For the first function y = x^2 dy/dx at x= 1, is 2, at x=2 is  dy/dx = 2x =2*2 = 4, and at x= 3,dy/dx = 2x is 2*3 = 6.

The instantaneous rate of change for the second function y = x^3, at x= 1, is dy/dx = 3x^2= 3*1= 3. At x= 2, dy/dx = 3x^2= 3*2^2 = 12. at x= 3, dy/dx = 3*x^2 = 27.

The instantaneous rate for the two functions that are developed from the functions.

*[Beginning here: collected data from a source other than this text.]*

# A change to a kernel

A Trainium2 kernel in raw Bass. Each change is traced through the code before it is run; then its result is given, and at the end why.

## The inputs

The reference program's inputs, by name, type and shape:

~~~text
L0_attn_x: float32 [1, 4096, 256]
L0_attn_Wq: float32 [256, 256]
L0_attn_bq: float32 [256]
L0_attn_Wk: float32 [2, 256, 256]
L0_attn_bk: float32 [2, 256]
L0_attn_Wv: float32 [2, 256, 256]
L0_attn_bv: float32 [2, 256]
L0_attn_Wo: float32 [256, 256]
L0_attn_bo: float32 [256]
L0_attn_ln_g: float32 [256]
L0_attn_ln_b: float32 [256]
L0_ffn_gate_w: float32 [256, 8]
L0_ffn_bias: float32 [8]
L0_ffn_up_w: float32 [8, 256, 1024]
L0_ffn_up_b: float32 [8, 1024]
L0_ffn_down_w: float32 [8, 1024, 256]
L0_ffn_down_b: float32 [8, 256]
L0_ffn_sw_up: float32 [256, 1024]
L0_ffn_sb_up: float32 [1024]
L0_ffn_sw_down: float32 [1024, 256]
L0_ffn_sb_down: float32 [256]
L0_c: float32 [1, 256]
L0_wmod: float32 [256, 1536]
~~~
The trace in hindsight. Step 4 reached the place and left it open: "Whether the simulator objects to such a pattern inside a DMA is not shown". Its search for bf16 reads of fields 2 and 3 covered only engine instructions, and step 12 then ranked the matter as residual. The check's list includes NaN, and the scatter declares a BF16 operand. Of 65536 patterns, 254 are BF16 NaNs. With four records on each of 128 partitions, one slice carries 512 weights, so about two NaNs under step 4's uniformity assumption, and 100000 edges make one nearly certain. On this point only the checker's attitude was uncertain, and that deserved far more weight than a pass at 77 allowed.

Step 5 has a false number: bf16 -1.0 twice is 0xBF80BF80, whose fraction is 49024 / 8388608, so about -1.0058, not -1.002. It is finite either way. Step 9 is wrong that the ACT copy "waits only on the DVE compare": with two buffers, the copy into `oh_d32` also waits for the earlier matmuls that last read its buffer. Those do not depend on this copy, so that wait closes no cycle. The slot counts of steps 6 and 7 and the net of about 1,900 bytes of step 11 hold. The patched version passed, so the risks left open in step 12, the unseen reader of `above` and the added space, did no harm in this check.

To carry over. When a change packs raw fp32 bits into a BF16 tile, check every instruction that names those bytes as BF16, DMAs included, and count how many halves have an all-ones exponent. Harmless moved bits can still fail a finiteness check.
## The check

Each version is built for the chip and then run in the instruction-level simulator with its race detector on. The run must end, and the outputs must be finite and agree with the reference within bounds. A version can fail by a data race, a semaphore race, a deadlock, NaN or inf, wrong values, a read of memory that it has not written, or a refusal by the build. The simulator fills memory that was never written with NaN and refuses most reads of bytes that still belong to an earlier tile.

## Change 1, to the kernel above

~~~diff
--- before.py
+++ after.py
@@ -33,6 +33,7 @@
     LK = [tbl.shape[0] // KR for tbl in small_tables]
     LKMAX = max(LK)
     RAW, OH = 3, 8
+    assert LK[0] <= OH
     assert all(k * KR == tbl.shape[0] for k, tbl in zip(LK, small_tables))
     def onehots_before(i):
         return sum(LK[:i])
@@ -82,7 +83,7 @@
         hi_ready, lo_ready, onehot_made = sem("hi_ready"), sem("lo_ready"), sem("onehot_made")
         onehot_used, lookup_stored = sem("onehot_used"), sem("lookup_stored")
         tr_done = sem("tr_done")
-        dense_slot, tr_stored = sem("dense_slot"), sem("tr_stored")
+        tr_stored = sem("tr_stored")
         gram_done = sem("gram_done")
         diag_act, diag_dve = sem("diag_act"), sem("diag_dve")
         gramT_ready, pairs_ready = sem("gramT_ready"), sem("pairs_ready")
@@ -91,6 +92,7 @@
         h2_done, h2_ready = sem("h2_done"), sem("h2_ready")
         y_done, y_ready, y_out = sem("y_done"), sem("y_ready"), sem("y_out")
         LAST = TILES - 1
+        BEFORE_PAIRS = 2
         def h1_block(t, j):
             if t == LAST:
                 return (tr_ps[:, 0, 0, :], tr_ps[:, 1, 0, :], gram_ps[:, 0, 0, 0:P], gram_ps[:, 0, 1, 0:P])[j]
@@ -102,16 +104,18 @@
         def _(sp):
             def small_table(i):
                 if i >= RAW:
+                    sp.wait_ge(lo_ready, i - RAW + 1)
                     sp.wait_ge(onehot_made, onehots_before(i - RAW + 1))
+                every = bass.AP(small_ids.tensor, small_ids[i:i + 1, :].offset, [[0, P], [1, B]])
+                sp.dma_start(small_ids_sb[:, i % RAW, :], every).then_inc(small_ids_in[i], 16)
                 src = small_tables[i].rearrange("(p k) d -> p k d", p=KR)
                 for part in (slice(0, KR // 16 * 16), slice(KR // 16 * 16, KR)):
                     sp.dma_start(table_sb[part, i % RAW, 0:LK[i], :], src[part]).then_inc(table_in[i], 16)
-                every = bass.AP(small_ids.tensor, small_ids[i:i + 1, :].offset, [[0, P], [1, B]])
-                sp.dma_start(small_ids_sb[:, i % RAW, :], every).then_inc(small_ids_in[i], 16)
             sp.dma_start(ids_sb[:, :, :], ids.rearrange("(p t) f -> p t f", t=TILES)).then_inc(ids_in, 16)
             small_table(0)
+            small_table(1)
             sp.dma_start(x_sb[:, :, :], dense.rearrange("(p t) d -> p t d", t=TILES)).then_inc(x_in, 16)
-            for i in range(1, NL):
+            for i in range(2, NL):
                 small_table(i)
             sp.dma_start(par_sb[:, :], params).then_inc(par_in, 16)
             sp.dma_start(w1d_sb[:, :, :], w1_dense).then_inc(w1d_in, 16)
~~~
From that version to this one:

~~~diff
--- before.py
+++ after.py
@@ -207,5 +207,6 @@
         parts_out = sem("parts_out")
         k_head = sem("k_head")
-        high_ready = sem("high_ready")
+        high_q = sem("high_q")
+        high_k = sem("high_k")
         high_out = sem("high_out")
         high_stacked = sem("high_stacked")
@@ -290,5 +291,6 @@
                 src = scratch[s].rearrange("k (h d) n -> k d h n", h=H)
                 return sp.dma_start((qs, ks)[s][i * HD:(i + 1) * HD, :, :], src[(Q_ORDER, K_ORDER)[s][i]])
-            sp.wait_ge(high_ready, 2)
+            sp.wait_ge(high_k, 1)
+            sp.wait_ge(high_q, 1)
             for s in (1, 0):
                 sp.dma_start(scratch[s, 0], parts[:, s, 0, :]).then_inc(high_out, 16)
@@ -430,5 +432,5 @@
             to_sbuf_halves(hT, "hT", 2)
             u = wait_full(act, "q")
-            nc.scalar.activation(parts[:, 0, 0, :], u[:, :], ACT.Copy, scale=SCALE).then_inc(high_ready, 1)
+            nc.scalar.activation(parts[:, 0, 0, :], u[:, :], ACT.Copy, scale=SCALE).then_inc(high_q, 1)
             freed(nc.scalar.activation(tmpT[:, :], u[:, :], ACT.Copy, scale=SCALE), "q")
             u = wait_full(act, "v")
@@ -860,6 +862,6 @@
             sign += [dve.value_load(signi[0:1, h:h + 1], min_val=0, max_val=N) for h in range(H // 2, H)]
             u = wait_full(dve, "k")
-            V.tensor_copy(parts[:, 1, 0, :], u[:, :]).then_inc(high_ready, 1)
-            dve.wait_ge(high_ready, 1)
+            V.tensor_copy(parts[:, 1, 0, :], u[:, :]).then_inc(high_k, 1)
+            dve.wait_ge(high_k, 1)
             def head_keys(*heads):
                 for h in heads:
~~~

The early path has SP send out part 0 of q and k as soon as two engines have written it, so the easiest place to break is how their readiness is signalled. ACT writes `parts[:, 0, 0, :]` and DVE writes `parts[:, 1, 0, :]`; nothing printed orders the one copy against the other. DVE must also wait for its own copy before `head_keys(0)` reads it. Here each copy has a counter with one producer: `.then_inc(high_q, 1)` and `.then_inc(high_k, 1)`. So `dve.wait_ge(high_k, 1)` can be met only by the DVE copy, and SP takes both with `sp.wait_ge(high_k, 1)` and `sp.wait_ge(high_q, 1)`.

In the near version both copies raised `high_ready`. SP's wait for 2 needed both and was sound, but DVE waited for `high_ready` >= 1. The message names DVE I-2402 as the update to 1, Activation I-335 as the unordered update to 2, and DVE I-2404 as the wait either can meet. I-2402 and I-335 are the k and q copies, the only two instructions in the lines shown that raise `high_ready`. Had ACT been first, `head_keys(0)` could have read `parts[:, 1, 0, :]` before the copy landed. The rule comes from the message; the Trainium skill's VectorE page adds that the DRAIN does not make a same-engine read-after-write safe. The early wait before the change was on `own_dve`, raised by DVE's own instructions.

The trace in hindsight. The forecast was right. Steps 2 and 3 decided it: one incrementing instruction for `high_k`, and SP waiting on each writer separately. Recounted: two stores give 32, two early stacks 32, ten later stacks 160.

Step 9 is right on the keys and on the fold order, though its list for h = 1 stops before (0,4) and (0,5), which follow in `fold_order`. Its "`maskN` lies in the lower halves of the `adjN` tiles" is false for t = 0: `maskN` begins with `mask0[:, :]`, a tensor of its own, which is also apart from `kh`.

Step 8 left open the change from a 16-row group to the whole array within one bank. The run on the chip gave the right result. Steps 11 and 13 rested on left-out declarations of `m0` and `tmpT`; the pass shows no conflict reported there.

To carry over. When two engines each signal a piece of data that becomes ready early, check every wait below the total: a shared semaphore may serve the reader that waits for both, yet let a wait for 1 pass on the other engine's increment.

We consider the following two fuctions:

y = x^2+x^3 and y = x^3/x^2 = x.

The instantaneous rate of change for y= x^2+x^3 is dy/dx= 2x+3x^2. At x= 1, dy/dx = 2+3. At x= 2, dy/dx = 2x+3x^2= 2*2+3*2^2 = 16. At x= 3, dy/dx = 2x+3x^2= 2*3+3*3^2 = 33.

For the function y = x^3/x^2 = x, dy/dx = (x)' = 1. So x' = 1 at x= 1.

At x= 2, dy/dx = (x)' = 1 is the rate of change.

At x= 3, dy/dx = (x)' = 1 is the rate of change.